Meine Aktivitäten im Büro

Meine Ansprechpartnerin im Büro war Frau Laura Storch. Sie war immer sehr freundlich und hilfsbereit obwohl sie viel zu tun hatte. In den ersten Wochen habe ich vieles über die Art und Weise der Arbeit im Büro erfahren. Ich hatte Angst, dass ich etwas falsch machen werde oder etwas was hier unhöflich ist, aber nicht in meinem Land. 

Ich hatte Pressemitteilungen oder Briefe zu verfassen, Besuchergruppen zu begleiten und Fotos zu machen oder die Post zu sortieren, Akten abzulegen und Geburtstagspost zu bearbeiten – einfach alles, um die Abgeordnete bei ihrer Arbeit zu unterstützen. Ich habe auch an Arbeitsgruppen- und Ausschusssitzungen teilnehmen können. Beim meiner Arbeit im Bundestagsbüro habe ich erfahren können, wie breitgefächert politische Arbeit ist.

 

Wahlkreisreise

Ich konnte meine Wahlkreisreise nicht bei Frau Flachsbarth machen, weil sie unerwartet in Vertretung für Herrn Bundesminister Müller nach Kanada reisen musste. Aber ich hatte die Möglichkeit die Wahlkreisreise bei Herrn Norbert Altenkamp zu machen. Ich bin Herrn Altenkamp sehr dankbar dafür, dass ich die Wahlkreisreise bei ihm machen konnte. Sein Wahlkreis ist der Main Taunus Kreis und besteht aus 15 Städten mit rund 275.000 Einwohnern. Ich habe die Reise mit einem anderen IPS Stipendiaten, Kyriakos Melidis, gemacht. Er ist IPS Stipendiat bei Herr Altenkamp. Herr Altenkamp und seine Familie sind sehr freundlich, nett, offen und gastfreundlich. Ich konnte nicht nur den Wahlkreis, sondern seine Familie auch kennenlernen. Am ersten Tag hatten wir eine Einführung im Bad Soden und er hat uns sein Wahlkreis vorgestellt. Wir hatten die Möglichkeit, den Kreistag zu besuchen und eine Sitzung zu beobachten. Der Kreistagsvorsitzende hat uns während der Sitzung begrüßt. Ich finde, dass es eine sehr schöne Geste war. Wir hatten die Möglichkeit nicht nur den Wahlkreis, sondern auch Frankfurt am Main kennenzulernen. Ich wollte schon lange die Europäische Zentralbank besuchen und hatte jetzt die Chance.

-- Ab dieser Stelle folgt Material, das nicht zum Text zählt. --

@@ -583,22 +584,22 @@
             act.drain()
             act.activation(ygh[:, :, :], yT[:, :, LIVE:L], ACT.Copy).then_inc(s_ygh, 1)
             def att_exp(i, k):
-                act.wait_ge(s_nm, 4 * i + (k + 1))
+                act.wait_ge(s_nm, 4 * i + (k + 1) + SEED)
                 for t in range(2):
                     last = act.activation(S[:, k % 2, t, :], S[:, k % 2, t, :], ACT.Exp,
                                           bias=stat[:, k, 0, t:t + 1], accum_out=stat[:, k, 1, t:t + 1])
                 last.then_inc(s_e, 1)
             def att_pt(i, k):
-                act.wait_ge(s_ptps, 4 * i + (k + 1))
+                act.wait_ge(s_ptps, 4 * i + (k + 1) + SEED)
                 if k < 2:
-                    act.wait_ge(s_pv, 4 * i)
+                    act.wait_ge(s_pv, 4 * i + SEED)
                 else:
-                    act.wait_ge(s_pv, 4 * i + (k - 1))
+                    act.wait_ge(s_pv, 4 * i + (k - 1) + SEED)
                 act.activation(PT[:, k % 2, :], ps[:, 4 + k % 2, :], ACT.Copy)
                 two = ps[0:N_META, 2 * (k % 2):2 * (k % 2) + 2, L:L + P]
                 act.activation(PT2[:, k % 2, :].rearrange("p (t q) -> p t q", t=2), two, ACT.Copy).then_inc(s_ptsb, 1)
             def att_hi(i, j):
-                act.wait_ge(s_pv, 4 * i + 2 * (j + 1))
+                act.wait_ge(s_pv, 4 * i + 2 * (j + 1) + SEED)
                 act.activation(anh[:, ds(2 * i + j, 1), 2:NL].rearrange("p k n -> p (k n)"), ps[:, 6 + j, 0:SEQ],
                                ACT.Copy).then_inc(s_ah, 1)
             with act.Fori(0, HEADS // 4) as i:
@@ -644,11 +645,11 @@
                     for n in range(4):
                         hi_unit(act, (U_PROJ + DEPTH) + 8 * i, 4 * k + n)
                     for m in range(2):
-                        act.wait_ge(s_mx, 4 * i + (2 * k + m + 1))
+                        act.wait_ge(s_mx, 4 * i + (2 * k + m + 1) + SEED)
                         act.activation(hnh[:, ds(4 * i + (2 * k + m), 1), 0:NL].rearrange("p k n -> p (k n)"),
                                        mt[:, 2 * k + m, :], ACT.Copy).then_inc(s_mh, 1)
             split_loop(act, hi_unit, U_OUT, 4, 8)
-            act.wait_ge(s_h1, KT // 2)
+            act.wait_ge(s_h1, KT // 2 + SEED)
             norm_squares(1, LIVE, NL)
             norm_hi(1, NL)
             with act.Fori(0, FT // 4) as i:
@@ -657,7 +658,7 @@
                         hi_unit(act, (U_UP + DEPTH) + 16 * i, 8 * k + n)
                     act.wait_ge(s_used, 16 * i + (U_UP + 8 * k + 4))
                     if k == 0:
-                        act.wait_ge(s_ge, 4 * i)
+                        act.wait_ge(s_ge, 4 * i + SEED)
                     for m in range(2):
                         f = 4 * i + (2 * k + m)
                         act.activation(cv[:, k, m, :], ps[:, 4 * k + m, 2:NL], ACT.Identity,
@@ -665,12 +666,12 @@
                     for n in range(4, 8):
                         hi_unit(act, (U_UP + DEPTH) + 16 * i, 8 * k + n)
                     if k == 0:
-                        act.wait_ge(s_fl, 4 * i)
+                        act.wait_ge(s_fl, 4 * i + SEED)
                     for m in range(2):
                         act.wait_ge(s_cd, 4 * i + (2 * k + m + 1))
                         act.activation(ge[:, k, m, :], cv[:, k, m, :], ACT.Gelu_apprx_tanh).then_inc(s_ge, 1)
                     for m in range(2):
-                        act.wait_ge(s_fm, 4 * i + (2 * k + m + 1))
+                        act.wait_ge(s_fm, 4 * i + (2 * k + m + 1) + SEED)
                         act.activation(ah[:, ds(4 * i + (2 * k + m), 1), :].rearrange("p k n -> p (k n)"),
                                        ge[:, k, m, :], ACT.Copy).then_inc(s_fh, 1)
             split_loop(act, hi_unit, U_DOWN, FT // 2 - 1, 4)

Die Wahlkreisreise war der beste Teil dieses Programms. Ich konnte ein anderes Bundesland besuchen und Deutschland besser kennenlernen und verstehen. Ich bin sehr dankbar, dass wir die Möglichkeit hatten eine solche Wahlkreisreise zu machen. Die Wahlkreisreise war für mich der Höhepunkt des Programms. 

Ich bedanke mich bei der Abgeordneten Frau Dr. Flachsbarth und ihrem Büroteam sehr herzlich für die gute Aufnahme, Förderung und Zusammenarbeit. Diese drei Monate sind eine wichtige Erfahrung gewesen. Ich werde niemals meine Zeit bei Ihnen in Berlin vergessen und ich werde dieses Erlebnis nutzen. Ich freue mich, dass ich an IPS teilgenommen habe.